Does anyone have any experience programming Smart Cards? As I understand it, you can purchase cards which have an AVR micro-controller inside, and with the right hardware and software, you can write your own program (in C++?) which will run on the micro-controller when it's inserted into a reader.
I guess start by getting the right hardware and software. I don't know what that is tho. We have PCs at work into which we slide a card that has contacts on the face, and the PC reads it. IT boys set it all up for the company. No idea where the blanks come from, what the hardware is, or what the software is.
Thanks! I've been doing research all weekend. I actually purchased and have that reader sitting on my desk. What I'm having trouble finding is a clear-cut example or tutorial on how to write a program in some language and download that to the Smart Card.
I don't know if the cards have a reprogrammable controller in them. Might be the equivalent of one-time-programmable chips that have a program loaded by the factory before it is installed in the credit card form factor, and the program just reads/writes memory when connected to a reader.
How it Works
The BasicCard Toolkit includes everything you need to get started. Install the software and
smart card reader/writer and you are ready to start.
Follow our examples or write your own application. When you are done, use the BasicCard
compiler to convert your application to P-Code and load it to the E²Prom of your BasicCard.
You have just programmed your first smart card. It is that simple!
Keep googling then, let us know what you find.
I am not so PC limited, having a Lenovo laptop workstation with CD, USB slots, SD slots, looks like a PC card slot even - never tried it.
Edit: I think the Parallax reader can just read the card. I don't think you can program Smart Cards with it. I think this is why is costs so much less than the other devices mentioned in this thread.
When I initially wrote this post, I thought Smart Cards were similar to RFID cards but which needed contact to read. As the OP suggested, Smart Cards have embedded microcontrollers which allows them to do many things a RFID card can't. Here's a link to the Wikipedia article on the topic. The rest of my original post is pretty much worthless.

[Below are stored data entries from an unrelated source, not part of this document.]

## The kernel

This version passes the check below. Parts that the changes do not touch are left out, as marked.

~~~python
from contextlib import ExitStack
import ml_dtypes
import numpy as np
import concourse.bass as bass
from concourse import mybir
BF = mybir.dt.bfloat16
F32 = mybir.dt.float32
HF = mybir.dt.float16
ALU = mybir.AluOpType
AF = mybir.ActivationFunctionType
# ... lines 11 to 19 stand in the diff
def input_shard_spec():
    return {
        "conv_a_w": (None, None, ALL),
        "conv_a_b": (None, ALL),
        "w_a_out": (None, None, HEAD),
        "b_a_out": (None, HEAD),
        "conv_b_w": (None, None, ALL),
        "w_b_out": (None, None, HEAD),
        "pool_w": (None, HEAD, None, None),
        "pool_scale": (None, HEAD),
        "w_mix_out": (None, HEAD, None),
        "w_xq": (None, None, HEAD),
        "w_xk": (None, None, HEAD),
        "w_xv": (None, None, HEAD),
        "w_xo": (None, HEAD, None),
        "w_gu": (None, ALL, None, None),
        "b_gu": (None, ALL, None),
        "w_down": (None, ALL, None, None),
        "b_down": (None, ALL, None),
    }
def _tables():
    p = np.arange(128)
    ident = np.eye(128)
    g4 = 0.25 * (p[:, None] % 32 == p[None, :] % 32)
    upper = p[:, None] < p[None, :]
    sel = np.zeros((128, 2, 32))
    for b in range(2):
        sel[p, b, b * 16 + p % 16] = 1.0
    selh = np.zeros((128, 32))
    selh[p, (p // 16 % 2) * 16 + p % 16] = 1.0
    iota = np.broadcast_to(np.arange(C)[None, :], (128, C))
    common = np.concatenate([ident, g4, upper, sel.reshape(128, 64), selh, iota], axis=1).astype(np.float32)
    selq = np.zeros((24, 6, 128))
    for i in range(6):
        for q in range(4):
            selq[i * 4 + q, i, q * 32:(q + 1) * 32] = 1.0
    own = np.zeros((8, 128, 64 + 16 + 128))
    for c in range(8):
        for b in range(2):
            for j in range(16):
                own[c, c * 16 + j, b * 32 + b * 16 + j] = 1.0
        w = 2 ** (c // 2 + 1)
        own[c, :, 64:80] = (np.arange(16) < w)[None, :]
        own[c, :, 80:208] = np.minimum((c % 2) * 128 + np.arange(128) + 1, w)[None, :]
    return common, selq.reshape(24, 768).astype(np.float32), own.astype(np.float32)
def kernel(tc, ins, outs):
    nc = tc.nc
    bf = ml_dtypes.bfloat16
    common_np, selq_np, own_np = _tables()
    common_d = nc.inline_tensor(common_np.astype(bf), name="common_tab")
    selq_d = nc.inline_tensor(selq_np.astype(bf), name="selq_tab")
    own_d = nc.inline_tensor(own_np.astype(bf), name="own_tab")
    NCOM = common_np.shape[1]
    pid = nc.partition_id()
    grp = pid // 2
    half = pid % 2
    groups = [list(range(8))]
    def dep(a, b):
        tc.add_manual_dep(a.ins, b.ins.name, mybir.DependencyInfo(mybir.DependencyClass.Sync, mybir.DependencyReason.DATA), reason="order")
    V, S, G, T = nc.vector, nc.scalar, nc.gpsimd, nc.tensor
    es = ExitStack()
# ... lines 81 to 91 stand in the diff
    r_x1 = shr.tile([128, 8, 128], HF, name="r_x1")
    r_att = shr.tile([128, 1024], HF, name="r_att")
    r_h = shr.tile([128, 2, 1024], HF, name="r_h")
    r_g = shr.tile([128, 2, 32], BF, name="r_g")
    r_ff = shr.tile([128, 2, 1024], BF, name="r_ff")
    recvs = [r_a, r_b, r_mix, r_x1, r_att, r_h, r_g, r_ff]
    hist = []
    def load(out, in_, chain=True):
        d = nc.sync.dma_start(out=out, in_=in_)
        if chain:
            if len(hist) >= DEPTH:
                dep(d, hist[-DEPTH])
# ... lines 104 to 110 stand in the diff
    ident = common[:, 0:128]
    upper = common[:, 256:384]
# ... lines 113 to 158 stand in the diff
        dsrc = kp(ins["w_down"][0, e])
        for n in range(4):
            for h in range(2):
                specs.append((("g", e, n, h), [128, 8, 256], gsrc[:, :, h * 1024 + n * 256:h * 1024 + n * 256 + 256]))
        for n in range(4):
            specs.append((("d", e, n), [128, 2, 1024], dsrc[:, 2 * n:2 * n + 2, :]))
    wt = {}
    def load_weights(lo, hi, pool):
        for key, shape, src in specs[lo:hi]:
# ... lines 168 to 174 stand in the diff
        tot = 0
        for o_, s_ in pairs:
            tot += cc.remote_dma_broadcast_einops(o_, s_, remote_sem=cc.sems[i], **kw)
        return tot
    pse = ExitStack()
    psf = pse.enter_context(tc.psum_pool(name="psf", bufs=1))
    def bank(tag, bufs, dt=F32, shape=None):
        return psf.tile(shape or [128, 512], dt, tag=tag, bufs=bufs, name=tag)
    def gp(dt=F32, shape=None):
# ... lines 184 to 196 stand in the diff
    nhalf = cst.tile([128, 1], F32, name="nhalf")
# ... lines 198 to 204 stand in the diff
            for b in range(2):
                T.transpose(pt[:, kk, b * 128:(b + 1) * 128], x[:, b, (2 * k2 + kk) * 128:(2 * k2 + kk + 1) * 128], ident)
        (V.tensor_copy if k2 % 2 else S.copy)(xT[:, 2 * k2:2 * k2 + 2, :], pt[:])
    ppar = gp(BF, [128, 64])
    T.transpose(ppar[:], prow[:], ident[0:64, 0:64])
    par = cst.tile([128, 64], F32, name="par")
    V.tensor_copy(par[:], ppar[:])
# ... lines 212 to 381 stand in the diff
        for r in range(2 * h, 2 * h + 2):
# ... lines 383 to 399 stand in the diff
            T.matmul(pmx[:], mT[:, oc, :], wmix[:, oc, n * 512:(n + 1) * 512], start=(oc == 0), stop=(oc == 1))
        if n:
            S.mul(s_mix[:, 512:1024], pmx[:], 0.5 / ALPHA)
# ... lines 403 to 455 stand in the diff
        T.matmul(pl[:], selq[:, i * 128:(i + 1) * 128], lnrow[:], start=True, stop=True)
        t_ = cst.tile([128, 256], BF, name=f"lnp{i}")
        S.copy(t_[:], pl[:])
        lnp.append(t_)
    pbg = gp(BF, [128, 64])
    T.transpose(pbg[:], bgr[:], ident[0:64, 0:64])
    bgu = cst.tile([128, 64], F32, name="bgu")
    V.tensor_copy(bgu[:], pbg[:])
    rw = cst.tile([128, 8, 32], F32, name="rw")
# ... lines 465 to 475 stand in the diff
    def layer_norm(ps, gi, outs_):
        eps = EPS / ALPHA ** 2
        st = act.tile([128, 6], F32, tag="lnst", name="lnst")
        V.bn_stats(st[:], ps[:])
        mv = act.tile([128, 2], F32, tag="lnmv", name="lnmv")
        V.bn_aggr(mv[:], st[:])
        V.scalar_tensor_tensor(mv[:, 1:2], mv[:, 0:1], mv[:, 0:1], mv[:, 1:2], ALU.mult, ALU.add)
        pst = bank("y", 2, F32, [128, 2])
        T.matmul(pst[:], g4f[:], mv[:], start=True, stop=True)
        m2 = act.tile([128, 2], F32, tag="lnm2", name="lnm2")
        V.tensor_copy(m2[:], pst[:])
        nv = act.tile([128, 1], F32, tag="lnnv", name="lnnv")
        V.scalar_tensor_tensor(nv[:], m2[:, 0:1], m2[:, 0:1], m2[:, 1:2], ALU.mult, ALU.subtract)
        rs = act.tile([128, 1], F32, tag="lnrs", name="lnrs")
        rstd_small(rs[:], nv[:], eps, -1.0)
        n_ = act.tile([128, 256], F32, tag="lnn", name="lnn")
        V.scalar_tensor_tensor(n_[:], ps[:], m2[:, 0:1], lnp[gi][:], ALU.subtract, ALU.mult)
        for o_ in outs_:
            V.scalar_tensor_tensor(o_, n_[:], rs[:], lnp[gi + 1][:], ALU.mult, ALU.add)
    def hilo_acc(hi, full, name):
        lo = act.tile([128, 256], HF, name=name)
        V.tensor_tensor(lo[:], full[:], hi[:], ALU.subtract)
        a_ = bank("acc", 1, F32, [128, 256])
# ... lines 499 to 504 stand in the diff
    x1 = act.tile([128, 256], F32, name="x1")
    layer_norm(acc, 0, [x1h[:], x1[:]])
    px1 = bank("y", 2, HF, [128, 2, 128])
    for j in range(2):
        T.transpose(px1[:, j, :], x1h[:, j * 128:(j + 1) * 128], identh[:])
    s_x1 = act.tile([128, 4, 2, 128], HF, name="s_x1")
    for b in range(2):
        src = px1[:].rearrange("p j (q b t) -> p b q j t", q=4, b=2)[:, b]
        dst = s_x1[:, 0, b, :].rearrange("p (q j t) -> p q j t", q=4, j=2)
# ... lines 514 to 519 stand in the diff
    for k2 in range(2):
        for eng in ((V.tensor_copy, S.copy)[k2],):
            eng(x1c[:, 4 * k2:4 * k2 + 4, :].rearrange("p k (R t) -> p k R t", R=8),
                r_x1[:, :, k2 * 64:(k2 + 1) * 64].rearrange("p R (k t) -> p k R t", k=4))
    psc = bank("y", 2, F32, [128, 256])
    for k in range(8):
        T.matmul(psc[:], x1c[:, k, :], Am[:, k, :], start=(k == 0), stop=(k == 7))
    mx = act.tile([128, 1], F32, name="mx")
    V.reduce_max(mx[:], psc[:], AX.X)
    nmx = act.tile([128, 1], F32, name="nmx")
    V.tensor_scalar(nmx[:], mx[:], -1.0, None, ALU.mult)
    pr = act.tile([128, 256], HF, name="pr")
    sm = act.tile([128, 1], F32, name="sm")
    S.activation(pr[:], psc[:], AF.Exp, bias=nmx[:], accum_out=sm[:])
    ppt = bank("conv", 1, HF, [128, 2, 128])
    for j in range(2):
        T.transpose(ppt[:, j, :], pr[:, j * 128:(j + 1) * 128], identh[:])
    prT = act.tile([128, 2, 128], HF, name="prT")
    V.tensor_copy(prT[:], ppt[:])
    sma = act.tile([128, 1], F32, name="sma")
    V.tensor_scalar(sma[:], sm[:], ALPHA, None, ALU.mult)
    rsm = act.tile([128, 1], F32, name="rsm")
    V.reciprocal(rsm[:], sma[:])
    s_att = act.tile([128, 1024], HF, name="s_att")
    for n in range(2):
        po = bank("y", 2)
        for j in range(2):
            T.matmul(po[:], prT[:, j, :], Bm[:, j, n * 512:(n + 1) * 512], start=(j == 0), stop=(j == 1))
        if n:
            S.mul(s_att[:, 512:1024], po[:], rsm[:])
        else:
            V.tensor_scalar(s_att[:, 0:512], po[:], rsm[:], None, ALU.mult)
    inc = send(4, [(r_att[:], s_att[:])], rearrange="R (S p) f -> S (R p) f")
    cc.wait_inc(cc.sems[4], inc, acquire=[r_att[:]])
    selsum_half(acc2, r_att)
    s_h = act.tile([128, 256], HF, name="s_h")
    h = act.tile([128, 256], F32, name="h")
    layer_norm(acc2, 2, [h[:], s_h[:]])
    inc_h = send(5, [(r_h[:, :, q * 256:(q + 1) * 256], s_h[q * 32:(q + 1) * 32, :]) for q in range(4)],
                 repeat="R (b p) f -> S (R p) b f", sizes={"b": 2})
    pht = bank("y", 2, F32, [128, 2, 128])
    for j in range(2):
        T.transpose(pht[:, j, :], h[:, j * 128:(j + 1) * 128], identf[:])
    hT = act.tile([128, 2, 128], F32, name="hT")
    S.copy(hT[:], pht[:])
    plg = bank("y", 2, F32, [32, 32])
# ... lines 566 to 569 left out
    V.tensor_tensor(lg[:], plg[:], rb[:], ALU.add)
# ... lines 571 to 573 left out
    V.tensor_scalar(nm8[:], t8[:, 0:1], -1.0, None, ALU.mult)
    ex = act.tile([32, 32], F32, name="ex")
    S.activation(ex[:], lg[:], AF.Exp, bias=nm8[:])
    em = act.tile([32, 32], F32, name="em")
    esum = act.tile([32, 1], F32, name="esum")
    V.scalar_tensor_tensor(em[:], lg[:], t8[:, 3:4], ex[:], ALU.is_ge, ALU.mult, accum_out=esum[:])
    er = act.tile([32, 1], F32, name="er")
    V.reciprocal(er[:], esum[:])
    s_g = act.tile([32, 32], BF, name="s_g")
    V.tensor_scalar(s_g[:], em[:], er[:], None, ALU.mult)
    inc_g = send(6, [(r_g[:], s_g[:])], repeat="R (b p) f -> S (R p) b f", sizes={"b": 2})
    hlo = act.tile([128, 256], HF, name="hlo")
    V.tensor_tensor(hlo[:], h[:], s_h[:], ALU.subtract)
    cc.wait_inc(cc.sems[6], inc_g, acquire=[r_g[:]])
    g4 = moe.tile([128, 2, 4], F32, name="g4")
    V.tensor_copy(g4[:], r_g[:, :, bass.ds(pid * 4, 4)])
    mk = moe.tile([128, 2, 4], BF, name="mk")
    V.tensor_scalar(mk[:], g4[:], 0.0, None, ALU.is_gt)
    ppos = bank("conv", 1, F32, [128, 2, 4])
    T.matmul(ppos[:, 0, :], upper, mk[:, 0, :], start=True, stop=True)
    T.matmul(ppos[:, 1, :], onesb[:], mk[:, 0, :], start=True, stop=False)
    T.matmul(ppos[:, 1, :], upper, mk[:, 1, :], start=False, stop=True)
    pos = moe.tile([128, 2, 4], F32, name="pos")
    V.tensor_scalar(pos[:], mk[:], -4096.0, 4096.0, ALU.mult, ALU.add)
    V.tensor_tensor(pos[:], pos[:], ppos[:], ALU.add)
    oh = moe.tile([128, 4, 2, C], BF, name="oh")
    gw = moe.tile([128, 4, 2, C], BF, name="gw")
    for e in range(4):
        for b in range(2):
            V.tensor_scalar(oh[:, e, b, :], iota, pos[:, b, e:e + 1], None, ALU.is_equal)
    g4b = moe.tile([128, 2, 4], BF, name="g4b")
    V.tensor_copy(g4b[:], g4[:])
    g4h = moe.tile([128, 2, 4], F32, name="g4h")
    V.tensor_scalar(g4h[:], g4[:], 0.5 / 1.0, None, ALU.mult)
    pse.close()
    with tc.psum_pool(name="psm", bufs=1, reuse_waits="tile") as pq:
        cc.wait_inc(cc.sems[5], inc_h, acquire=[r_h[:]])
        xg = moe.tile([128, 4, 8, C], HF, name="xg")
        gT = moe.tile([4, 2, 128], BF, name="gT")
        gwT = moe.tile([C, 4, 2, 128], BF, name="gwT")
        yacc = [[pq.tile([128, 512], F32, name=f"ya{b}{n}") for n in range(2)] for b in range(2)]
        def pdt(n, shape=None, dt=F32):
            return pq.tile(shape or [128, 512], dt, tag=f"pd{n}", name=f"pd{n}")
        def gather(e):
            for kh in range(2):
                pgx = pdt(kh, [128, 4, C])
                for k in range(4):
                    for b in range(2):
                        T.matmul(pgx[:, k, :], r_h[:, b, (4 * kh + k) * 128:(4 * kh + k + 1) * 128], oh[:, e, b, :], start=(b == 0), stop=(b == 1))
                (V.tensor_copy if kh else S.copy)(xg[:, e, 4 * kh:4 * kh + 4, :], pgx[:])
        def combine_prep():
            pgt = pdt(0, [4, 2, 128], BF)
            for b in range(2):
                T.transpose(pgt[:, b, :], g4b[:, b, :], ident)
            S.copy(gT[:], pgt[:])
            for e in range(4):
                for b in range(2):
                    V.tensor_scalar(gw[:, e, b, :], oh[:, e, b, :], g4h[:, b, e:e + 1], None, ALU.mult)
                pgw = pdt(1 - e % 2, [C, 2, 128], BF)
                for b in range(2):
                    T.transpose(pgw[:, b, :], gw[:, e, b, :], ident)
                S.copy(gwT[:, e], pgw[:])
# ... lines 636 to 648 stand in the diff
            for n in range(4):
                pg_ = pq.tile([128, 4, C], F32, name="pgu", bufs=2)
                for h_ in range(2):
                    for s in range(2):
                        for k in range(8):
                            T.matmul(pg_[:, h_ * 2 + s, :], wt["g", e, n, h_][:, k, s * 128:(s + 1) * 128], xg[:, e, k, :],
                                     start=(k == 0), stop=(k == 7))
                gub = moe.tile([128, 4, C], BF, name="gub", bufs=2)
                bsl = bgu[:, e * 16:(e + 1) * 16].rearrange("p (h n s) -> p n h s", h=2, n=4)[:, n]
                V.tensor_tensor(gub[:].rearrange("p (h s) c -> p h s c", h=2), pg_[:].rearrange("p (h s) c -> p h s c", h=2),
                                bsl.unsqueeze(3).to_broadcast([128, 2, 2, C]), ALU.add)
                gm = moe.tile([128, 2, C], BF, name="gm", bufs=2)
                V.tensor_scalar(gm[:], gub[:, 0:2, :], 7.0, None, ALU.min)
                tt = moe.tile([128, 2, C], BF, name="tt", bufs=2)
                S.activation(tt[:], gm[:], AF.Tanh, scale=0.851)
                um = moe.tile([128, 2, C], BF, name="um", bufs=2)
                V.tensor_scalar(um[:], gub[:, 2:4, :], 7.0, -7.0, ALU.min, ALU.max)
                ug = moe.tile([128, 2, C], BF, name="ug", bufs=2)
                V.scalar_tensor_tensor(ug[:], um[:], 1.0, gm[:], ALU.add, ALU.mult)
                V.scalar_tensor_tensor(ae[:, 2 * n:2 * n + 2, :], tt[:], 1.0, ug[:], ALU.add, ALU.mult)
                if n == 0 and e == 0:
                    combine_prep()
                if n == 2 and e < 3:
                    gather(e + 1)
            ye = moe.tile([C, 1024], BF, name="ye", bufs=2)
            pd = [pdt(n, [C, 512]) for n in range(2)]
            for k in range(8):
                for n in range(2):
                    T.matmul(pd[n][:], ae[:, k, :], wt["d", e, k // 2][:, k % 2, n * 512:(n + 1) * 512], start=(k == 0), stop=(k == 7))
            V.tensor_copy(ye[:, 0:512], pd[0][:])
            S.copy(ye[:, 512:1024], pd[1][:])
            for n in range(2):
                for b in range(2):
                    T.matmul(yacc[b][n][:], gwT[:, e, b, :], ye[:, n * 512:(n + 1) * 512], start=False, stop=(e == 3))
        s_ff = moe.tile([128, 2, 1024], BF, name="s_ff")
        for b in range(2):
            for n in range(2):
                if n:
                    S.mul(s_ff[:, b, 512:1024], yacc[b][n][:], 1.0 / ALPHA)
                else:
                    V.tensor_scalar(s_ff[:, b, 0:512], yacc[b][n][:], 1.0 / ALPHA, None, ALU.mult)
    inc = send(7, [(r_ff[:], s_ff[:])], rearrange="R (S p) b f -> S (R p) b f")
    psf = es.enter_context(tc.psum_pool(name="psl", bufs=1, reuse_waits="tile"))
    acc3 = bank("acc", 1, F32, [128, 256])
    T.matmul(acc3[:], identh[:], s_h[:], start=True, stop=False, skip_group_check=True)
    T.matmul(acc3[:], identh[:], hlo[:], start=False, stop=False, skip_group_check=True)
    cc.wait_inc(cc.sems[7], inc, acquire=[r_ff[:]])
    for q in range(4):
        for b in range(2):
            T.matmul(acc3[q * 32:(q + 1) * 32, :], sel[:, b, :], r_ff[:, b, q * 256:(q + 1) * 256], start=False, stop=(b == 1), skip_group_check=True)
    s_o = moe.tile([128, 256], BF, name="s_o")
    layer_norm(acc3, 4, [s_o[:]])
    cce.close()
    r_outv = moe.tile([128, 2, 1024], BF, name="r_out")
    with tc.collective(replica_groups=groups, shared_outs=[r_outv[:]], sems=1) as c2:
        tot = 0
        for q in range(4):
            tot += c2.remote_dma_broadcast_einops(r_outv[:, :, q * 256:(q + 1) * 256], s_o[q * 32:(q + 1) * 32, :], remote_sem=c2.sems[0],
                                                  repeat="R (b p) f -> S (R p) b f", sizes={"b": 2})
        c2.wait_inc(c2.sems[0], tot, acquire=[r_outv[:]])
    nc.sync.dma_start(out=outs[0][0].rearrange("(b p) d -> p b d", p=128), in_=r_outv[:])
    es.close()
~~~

I don't think the chip inside the Smart Card is a full fledged microcontroller. I think it's just an EEPROM. I think a Smart Card can just be used for storing a bit of data (okay it can store more than "a bit", it can store many bytes). MIFARE RFID readers are less expensive and I think the cards cost less as well. The RFID cards have password protected sectors. I've never really seen an appeal to using Smart Cards since the RFID cards seem to do the job just as well and cost less. Of course an RFID card can be read without your knowledge but I don't think hacking the data on the card is a trivial matter. Edit: I've been reading some of the links about Smart Cards and I learned I don't know much about Smart Cards. Interesting stuff.
osmosis311:
Does anyone have any experience programming Smart Cards? As I understand it, you can purchase cards which have an AVR micro-controller inside, and with the right hardware and software, you can write your own program (in C++?) which will run on the micro-controller when it's inserted into a reader.
Any guidance is appreciated!
Thanks!
Atmel completed the sale of their Secure Microcontroller Solutions smart card business to INSIDE Secure at 2011.
The chance has new smart card base on AVR micro-controller is very minimum.